Contrairement à ce que laisse entendre le VPM de l’Intérieur, Safricom Sarl n’est pas une société étrangère devant bénéficier de certaines exonérations prévues dans le code des investissements congolais mais bien une entreprise de droit congolais. Le fait qu’elle soit dirigée par des sujets étrangers ne lui confère cependant pas un caractère d’extranéité. «Il est clair que l’invocation des motifs chargés d’arrière-pensées sur un éventuel abus de pouvoir ou une discrimination fondée sur l’origine des opérateurs économiques ne serait que fallacieuse», a renchéri Charles Kabuya.
Que veut au juste Ngobila ?
L’objectif visé sur ce dossier par le chef de l’exécutif provincial est l’intérêt général. Le Grand marché est devenu un dépotoir, une honte en plein centre de la capitale, à tel point que ces dernières années beaucoup ont appelé à ce qu’il soit rasé.
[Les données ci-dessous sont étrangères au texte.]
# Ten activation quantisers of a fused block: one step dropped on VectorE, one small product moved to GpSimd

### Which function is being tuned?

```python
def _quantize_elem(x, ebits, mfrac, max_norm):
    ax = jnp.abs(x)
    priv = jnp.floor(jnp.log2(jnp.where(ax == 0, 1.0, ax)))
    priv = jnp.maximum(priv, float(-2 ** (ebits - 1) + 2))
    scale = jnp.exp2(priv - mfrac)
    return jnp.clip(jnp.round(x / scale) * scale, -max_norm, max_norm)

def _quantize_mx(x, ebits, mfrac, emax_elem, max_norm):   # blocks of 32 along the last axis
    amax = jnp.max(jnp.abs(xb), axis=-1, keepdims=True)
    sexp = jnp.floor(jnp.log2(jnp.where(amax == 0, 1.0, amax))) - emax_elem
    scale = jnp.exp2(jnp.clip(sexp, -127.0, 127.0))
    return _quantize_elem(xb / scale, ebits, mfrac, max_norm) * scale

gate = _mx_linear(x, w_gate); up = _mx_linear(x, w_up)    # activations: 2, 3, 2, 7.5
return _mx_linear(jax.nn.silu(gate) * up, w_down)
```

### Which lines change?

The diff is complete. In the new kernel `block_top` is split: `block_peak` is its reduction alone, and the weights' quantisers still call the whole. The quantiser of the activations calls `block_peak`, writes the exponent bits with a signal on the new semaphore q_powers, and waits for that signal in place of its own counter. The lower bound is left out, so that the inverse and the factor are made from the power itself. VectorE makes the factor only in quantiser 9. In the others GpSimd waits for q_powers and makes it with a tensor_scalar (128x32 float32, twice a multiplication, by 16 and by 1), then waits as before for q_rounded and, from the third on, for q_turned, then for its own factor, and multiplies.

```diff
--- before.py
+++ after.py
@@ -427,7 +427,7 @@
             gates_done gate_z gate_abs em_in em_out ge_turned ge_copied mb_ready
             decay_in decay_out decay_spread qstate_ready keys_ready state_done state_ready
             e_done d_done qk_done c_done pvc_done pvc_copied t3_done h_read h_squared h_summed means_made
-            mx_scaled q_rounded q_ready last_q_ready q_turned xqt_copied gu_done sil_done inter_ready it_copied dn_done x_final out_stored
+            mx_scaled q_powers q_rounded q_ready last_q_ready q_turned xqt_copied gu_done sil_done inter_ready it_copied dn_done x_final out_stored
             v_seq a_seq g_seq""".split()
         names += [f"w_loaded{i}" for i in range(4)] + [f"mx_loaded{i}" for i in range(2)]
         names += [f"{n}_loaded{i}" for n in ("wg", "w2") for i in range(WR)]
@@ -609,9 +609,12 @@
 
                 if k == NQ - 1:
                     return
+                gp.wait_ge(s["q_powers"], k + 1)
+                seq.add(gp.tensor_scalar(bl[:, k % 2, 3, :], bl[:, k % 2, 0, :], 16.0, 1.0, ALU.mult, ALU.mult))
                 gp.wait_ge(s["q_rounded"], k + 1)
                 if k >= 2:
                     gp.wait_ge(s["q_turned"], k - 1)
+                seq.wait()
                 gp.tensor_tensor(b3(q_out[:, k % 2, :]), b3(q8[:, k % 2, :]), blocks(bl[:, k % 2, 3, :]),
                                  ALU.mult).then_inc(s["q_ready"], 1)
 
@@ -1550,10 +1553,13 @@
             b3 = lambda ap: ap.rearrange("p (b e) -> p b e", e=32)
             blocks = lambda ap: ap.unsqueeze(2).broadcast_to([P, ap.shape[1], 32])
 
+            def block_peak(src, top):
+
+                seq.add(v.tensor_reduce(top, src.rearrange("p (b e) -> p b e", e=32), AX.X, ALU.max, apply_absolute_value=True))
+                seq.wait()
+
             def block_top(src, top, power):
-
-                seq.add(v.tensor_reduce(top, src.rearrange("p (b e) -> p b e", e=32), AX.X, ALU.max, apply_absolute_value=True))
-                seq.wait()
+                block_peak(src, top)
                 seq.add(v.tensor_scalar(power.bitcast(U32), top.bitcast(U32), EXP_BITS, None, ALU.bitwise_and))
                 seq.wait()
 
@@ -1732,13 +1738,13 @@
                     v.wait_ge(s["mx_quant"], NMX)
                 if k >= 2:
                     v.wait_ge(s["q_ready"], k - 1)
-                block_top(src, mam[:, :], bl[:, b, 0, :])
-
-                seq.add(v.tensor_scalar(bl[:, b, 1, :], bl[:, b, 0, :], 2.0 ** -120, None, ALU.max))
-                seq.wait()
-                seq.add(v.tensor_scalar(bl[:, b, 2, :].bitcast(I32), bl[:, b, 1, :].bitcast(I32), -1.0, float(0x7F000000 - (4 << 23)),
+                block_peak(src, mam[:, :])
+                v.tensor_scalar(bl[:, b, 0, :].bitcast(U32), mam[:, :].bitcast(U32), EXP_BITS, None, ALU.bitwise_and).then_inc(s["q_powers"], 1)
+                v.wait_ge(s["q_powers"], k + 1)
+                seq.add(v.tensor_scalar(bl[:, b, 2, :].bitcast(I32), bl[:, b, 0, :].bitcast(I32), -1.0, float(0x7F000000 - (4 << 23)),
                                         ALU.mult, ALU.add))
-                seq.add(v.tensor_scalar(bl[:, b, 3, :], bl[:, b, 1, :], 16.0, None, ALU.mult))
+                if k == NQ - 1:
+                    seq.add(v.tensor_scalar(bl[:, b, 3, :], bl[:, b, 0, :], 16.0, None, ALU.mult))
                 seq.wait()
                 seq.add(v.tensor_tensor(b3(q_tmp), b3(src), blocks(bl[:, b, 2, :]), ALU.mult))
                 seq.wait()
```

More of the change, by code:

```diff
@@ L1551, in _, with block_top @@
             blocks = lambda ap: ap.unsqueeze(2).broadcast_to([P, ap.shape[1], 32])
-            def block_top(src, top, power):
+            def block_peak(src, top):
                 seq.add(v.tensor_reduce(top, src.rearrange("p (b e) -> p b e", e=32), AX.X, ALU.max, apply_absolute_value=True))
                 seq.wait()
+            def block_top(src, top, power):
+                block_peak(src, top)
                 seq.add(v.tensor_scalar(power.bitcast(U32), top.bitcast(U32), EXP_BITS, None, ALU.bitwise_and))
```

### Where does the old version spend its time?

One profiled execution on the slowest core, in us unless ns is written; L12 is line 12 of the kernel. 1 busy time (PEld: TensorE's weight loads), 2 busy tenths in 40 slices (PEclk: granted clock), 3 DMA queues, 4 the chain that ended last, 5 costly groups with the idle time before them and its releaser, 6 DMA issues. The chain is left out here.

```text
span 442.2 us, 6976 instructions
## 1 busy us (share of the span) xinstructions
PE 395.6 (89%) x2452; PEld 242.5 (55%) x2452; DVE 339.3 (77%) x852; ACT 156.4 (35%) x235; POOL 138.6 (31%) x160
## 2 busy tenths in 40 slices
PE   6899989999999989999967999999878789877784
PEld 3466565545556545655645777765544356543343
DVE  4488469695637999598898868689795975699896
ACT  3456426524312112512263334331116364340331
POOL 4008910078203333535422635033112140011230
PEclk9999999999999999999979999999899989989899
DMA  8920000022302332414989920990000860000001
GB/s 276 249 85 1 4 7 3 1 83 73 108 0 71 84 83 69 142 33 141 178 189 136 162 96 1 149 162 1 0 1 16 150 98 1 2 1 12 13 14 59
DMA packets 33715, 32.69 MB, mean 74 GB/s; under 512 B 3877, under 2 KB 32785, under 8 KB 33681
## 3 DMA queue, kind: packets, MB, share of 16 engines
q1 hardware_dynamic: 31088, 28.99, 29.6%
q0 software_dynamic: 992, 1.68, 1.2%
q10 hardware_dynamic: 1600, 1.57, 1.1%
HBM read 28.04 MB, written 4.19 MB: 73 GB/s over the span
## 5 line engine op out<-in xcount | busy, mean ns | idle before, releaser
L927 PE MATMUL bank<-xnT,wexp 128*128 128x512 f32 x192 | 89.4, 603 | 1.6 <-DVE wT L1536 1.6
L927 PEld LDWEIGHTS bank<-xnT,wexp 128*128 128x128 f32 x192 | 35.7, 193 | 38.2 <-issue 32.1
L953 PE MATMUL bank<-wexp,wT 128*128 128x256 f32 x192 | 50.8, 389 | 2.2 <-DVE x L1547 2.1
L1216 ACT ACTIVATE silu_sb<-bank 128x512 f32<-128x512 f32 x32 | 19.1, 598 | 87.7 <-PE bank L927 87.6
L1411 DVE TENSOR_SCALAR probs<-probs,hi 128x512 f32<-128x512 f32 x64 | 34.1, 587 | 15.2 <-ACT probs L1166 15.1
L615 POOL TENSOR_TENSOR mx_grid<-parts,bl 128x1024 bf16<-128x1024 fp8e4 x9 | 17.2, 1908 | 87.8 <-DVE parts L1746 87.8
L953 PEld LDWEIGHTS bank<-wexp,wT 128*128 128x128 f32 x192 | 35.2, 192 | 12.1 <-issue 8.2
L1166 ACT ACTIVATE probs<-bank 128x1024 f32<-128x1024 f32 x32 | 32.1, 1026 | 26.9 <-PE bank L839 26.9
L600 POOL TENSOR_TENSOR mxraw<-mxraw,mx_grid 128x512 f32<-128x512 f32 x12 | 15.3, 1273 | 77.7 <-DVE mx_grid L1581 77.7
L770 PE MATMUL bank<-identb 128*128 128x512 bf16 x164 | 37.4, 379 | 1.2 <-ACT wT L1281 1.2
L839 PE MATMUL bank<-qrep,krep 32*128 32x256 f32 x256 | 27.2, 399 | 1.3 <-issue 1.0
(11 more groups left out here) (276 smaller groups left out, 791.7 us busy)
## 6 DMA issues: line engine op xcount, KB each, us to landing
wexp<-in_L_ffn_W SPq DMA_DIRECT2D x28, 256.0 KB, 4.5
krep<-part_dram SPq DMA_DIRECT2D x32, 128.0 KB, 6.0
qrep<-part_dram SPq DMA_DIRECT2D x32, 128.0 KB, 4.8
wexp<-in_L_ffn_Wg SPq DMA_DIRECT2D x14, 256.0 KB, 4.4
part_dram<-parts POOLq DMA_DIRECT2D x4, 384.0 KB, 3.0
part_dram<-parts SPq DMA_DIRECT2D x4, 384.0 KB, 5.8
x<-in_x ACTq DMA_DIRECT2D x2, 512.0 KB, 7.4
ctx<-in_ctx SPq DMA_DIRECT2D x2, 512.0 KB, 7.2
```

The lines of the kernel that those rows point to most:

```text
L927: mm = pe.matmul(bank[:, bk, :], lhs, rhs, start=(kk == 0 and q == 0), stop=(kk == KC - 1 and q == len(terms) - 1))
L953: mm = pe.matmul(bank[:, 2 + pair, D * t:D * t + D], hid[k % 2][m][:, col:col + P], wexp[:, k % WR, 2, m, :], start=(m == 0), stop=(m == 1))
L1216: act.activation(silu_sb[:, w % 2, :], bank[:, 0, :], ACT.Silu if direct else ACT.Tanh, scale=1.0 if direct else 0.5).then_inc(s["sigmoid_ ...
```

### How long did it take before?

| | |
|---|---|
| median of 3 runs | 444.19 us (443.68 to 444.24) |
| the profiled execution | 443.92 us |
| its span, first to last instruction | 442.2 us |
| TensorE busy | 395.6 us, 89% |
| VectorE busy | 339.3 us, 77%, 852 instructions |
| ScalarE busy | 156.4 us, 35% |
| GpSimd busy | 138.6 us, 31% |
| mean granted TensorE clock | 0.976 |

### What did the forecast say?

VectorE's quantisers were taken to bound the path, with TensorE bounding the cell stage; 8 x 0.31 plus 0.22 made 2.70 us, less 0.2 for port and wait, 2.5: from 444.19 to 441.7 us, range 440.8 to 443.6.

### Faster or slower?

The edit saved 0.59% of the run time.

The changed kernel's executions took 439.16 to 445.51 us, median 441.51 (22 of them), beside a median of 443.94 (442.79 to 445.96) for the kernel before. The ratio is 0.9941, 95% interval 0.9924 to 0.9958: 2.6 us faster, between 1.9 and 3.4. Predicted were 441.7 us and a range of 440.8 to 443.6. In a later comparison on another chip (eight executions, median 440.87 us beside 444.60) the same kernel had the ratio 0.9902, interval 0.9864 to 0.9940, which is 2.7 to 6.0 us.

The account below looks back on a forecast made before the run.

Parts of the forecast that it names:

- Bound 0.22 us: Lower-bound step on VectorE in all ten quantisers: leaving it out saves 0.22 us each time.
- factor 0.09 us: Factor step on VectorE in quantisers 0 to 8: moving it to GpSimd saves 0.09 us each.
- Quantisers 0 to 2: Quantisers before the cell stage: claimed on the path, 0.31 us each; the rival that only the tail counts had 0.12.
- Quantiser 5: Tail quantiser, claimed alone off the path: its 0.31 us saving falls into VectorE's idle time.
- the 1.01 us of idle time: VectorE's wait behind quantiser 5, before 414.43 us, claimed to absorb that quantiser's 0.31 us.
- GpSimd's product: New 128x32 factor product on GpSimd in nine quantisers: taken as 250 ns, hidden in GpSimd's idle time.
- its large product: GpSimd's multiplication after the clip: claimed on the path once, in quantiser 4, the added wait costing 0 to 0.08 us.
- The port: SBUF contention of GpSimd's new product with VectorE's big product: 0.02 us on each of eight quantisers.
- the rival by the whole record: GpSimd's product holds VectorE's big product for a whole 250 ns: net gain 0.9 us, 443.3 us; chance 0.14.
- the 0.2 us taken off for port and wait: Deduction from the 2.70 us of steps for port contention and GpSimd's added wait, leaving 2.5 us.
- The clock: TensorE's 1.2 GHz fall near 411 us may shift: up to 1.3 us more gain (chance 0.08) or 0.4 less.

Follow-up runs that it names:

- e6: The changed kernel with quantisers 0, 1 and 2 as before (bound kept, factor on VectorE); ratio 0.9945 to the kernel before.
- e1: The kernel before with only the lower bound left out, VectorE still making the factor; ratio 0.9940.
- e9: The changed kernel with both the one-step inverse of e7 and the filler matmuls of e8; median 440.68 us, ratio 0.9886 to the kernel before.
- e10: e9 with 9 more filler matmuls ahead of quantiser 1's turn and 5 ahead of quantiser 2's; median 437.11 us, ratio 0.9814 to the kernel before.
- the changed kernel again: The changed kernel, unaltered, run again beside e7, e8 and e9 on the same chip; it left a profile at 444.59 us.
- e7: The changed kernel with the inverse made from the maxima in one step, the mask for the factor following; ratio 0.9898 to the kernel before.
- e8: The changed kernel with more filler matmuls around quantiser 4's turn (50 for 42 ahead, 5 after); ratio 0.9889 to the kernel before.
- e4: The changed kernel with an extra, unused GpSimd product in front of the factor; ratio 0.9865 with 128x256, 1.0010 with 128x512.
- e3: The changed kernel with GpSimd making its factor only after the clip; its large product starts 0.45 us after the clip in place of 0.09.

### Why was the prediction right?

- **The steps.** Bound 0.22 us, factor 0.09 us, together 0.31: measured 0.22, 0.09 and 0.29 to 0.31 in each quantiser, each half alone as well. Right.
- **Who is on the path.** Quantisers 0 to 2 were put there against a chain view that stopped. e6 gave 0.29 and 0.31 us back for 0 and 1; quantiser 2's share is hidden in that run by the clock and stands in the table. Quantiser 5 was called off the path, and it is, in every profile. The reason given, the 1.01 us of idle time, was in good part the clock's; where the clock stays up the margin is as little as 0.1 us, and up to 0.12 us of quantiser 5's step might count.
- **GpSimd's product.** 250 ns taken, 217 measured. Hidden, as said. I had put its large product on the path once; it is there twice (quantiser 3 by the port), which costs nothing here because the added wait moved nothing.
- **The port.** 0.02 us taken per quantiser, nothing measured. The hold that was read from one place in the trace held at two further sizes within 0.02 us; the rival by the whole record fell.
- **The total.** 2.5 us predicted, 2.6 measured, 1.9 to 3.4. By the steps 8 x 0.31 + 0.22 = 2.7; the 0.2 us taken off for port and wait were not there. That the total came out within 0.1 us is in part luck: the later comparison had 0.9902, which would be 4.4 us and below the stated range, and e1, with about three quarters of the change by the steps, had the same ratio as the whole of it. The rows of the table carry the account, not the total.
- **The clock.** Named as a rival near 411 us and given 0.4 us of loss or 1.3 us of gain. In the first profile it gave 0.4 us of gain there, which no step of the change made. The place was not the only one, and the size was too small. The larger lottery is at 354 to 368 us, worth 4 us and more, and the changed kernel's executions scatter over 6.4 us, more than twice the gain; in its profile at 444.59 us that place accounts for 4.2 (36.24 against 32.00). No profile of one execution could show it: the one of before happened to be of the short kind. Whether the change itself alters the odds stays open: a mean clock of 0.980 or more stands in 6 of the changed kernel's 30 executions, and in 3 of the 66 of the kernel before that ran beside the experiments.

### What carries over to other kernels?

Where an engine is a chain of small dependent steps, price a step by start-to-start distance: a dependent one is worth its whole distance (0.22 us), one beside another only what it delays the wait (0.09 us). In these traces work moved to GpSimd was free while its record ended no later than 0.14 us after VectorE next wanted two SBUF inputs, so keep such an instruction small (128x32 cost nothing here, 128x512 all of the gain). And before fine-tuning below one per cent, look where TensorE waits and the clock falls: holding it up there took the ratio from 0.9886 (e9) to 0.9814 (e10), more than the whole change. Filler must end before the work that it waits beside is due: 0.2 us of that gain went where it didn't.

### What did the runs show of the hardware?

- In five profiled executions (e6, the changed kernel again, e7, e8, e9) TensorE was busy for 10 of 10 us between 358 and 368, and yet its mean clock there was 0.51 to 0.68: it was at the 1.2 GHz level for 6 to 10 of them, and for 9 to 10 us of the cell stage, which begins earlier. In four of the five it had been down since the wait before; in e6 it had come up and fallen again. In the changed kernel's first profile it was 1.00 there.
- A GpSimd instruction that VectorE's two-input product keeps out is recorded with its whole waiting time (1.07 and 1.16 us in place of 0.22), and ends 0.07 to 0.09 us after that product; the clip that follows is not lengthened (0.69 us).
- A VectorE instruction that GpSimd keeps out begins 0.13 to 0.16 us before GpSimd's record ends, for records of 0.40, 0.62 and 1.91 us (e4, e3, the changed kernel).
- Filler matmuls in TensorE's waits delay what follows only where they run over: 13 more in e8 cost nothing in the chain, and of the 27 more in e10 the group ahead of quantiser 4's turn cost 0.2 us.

« Un seul individu ne peut pas bloquer la modernisation d’une infrastructure aussi importante juste pour préserver ses propres intérêts, qui ne profitent d’ailleurs qu’à lui-même, car la ville n’en tire aucun profit alors que les besoins financiers de la capitale sont immenses. On pourrait même considérer que la ville est spoliée depuis 15 ans par le truchement d’un contrat manifestement léonin, et par-dessus tout mal exécuté par le concessionnaire », a-t-il conclu.
La réhabilitation envisagée du marché central de Kinshasa rencontre les attentes des kinois qui veulent voir cet espace situé au cœur du quartier des affaires assaini et exploité dans l’intérêt de tous. Butée à une propagande aussi insidieuse que pernicieuse, l’action du gouvernement provincial est moins comprise par le patron de la térritoriale alors qu’elle devrait s’inscrire dans une dynamique de modernisation. On ne peut pas comprendre que le VPM puisse apporter son soutien à Safricom alors que cette dernière, en dépit du contrat signé avec la ville n’a jamais amorcé un quelconque début des travaux de réhabilitation du marché central de Kinshasa qui demeurre toujours dans la crasse autant que les bâtisses à l’intérieur sont délabrées.